The Moral Minimum: Part 2

Filed under the heading of everybody-and-his-aunt-wants-a-higher-minimum-wage:

Madeline Janis, on "Moyers & Company"

Madeline Janis, on “Moyers & Company”

And we kept seeing this, something that we thought was wrong. We had to be in an Alice in Wonderland story or something. We would see a “Romney for President” sign and a pro-Tea Party for Congress and “Yes on the Living Wage,” all on the same lawn. And that’s because the idea of a living wage for people and their neighbors to be able to spend money in local stores resonated.

Madeline Janis made this comment in a Bill Moyers PBS interview earlier this month. She led a campaign in Long Beach, California, to enact a startling $13-an-hour minimum wage—specifically for hotel workers in that city. That’s almost six dollars above the $7.25 per hour federal minimum. The measure appeared on the ballot last November and passed easily with 63 percent of the vote.

In the interview, Janis’s main point was that small business owners rallied behind the voter referendum. Their reasoning was, “We want more customers. We want these hotel workers to be able to buy our clothes and our food,” as she related.

But surely, this is an anomaly. Or is it? Small business owners are typically cast as dogged opponents of the minimum wage. Is it possible that most are actually in favor of jacking up the minimum?

It’s more than possible.

Late last month, the organization Small Business Majority released the results of a national poll on raising the minimum wage. Small business owners were asked whether they agree or disagree with the following statement:

Increasing the minimum wage will help the economy because the people with the lowest incomes are the most likely to spend any pay increases buying necessities they could not afford before, which will boost sales at businesses. This will increase the customer demand that businesses need to retain or hire more employees.

Nearly two-thirds (65 percent) of those surveyed agreed with this boilerplate case for a more generous minimum wage. What’s more, 67 percent of these business owners agreed with the idea of taking a higher minimum (a dollar figure wasn’t specified) and “adjusting it yearly to keep pace with inflation.”

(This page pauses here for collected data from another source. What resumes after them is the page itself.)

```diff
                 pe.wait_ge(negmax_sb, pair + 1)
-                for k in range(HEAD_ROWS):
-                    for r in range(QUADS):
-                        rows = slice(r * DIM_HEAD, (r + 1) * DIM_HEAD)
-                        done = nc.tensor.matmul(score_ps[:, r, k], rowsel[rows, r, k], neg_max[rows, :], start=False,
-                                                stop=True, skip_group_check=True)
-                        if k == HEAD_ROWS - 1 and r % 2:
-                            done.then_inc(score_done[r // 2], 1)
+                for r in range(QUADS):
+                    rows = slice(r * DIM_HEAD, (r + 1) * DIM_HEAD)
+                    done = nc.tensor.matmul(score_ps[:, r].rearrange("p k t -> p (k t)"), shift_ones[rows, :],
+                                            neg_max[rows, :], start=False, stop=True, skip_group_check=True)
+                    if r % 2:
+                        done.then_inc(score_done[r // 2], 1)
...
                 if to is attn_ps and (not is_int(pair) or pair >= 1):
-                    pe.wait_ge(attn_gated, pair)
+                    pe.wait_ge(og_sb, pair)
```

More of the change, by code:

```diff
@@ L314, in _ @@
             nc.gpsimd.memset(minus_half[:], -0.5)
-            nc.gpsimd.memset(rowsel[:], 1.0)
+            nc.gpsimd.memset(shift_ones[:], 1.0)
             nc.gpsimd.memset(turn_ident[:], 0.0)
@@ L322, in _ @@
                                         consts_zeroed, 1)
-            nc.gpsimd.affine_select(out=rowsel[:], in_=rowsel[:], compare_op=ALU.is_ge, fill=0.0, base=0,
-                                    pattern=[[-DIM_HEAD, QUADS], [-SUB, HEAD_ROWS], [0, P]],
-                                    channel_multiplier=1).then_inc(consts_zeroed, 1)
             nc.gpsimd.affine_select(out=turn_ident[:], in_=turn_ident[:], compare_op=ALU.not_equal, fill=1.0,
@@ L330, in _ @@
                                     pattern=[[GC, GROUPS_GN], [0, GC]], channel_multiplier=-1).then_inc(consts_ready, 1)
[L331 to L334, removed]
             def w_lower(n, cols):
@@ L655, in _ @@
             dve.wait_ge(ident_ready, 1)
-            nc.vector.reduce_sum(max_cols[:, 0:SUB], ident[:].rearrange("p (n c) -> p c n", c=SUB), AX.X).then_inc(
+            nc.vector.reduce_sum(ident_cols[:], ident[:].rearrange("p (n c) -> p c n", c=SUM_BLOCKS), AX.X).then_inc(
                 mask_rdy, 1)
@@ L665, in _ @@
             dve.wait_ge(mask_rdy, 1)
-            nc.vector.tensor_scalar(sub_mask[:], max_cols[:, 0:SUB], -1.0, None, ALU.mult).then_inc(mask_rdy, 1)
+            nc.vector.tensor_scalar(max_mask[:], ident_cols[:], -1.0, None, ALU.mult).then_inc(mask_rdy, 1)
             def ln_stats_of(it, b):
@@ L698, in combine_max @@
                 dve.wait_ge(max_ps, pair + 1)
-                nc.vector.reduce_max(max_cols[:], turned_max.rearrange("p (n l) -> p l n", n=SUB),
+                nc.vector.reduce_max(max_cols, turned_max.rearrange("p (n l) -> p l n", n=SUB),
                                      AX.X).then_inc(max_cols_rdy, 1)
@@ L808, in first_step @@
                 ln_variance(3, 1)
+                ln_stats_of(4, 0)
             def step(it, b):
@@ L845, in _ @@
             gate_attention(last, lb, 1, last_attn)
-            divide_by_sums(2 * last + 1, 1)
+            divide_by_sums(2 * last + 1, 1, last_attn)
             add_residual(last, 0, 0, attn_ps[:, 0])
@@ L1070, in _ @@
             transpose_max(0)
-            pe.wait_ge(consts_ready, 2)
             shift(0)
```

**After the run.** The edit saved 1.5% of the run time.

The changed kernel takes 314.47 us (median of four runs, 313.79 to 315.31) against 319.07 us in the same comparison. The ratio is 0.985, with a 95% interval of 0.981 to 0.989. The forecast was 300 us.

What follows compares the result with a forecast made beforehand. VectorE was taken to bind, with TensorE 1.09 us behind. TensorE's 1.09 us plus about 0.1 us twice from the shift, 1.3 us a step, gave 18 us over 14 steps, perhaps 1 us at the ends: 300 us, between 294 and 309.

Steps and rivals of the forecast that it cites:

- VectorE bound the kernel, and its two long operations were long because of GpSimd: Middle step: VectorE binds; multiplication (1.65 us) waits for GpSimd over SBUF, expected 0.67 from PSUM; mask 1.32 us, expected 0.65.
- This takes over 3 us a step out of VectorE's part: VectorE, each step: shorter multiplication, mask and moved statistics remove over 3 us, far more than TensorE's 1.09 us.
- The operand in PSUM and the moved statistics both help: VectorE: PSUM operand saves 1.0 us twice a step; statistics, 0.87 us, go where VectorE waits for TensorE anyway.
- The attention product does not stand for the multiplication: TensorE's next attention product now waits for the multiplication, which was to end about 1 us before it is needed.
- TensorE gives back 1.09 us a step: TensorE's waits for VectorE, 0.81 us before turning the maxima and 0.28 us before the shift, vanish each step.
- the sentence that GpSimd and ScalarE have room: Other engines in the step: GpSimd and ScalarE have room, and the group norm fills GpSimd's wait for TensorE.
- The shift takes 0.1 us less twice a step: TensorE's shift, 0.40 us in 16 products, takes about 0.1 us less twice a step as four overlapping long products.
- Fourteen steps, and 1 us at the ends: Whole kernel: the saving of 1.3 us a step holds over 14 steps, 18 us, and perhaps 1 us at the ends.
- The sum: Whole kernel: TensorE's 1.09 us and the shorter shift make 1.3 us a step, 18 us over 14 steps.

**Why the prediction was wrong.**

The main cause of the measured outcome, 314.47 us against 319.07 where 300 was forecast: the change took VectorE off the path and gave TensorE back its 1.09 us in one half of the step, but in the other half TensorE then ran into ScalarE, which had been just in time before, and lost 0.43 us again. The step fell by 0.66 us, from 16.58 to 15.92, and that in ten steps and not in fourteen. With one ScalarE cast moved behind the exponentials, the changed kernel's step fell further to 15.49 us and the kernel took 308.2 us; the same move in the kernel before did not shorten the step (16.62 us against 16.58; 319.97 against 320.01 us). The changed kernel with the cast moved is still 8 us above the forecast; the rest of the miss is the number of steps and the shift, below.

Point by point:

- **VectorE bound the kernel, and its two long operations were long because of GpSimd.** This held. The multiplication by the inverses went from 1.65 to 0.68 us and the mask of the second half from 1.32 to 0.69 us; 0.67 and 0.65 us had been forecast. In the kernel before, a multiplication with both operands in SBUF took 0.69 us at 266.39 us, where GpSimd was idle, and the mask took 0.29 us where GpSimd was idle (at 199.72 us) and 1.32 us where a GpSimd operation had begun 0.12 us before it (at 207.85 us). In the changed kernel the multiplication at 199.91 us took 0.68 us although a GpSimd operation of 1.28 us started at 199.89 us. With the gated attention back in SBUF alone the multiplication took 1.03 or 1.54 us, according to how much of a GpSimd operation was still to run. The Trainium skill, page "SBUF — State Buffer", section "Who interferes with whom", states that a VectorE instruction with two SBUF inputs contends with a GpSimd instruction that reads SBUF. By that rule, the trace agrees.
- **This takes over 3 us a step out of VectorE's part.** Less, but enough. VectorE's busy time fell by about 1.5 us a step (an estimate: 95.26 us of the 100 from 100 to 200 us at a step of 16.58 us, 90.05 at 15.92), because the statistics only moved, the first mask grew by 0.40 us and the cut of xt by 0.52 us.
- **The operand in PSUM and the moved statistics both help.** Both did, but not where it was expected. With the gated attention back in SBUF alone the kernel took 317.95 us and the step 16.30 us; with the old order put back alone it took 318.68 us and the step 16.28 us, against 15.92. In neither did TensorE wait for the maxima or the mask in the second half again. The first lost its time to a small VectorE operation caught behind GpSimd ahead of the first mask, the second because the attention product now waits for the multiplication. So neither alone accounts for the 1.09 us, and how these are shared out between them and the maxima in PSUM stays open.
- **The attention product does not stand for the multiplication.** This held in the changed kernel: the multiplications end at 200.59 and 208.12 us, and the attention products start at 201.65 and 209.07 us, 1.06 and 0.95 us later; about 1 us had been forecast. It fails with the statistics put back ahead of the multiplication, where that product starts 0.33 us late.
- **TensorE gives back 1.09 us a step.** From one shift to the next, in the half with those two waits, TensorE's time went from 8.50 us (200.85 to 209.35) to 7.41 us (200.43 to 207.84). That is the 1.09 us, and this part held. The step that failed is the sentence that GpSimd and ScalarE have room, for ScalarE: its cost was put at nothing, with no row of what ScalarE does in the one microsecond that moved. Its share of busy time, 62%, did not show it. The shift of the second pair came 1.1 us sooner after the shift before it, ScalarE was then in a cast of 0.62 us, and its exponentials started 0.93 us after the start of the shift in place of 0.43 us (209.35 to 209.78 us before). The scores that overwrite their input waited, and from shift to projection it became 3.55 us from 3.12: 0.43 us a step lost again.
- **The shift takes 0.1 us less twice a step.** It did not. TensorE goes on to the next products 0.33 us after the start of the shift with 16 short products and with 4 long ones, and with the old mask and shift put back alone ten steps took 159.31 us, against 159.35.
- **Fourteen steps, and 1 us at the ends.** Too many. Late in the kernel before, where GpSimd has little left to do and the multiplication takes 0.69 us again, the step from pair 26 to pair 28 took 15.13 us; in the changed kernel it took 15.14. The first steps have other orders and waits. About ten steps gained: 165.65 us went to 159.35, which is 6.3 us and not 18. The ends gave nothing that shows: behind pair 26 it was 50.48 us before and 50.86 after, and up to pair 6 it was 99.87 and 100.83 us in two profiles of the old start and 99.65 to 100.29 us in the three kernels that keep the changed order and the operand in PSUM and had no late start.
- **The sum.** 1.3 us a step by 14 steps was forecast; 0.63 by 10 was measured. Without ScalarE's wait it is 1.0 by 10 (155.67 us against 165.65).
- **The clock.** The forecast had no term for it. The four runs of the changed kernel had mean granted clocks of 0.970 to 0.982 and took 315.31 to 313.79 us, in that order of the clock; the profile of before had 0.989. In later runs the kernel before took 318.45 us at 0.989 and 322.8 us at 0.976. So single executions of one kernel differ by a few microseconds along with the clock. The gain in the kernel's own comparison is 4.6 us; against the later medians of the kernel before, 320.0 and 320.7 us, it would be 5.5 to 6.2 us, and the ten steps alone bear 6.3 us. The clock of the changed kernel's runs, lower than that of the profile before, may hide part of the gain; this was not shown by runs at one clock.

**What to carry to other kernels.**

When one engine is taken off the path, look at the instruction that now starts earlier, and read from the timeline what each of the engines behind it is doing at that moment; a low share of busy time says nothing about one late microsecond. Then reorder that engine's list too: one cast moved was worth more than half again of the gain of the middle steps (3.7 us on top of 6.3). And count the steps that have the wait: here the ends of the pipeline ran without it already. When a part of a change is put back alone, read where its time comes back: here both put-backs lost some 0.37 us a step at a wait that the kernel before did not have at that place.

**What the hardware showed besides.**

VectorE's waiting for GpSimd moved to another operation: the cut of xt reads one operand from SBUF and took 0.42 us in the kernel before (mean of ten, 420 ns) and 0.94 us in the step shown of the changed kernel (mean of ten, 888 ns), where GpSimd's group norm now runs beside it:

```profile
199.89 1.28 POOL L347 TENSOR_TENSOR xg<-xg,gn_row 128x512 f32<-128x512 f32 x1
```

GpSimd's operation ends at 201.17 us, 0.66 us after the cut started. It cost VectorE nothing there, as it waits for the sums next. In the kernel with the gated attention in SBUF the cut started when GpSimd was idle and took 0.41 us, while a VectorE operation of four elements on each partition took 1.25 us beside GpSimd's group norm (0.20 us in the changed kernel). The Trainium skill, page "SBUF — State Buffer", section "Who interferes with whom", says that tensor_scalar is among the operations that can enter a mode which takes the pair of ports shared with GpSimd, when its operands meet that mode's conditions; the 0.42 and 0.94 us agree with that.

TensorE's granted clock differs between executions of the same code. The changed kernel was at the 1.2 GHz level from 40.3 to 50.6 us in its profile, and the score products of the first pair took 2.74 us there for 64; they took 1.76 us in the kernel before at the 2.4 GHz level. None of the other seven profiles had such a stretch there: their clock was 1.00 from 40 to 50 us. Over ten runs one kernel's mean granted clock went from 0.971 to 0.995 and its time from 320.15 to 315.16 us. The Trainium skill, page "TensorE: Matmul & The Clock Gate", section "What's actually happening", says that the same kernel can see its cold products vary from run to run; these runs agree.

You might ask: Was the polling sample skewed toward bleeding-heart-liberals, the kind who set up shop in hip districts of Boston and southern California? It doesn’t seem that way. Forty-six percent of the respondents identified themselves as Republican, 35 percent as Democrat, and 11 percent as independent.

People like me often talk about the need to nurture a moral consensus on important questions facing our society. But I find it hard to talk that way, when it comes to the minimum wage. And that’s because we already have a moral consensus on that issue. (See my previous post, on public opinion.)

Apparently, most Americans agree pretty much with Martin Luther King: “There is nothing but a lack of social vision to prevent us from paying an adequate wage to every American [worker] … ” But for some reason, our political system today is unable to process this conviction. The minimum wage, adjusted for inflation, remains lower than it was when King fell to the assassin’s bullet in 1968. Special interests are trumping national consensus.

It’s clear that public sentiment in favor of a higher minimum wage is powerful. The problem is that the American people aren’t.

TheoPol will skip the week of Memorial Day and resume the following week. …read more

The Moral Minimum: Part 1

Minimum wageIf the word “democracy” means anything, it means that the people usually wind up getting their way—after careful deliberation by representative bodies and broad public debate. Much has been made of the fact that the American people haven’t gotten their way lately with regard to gun control. Recent polls indicated that nearly 90 percent of Americans thought universal background checks were a sensible idea, but 54 members of the U.S. Senate disagreed. As a result, a modest bill to that effect was gunned down.

Gun control is probably not the most eye-raising case of public sentiment ignored, however. That distinction might well go to a bread-and-butter issue: the minimum wage.

The people began favoring stricter gun laws only recently, in the wake of the Newtown massacre, and it appears the trend is already letting up. On the other hand, for decades polling has shown support for a higher minimum wage rocketing somewhere between 70 and 90 percent, depending on factors including the size of the raise. Americans aren’t polarized on this issue; the politicians are.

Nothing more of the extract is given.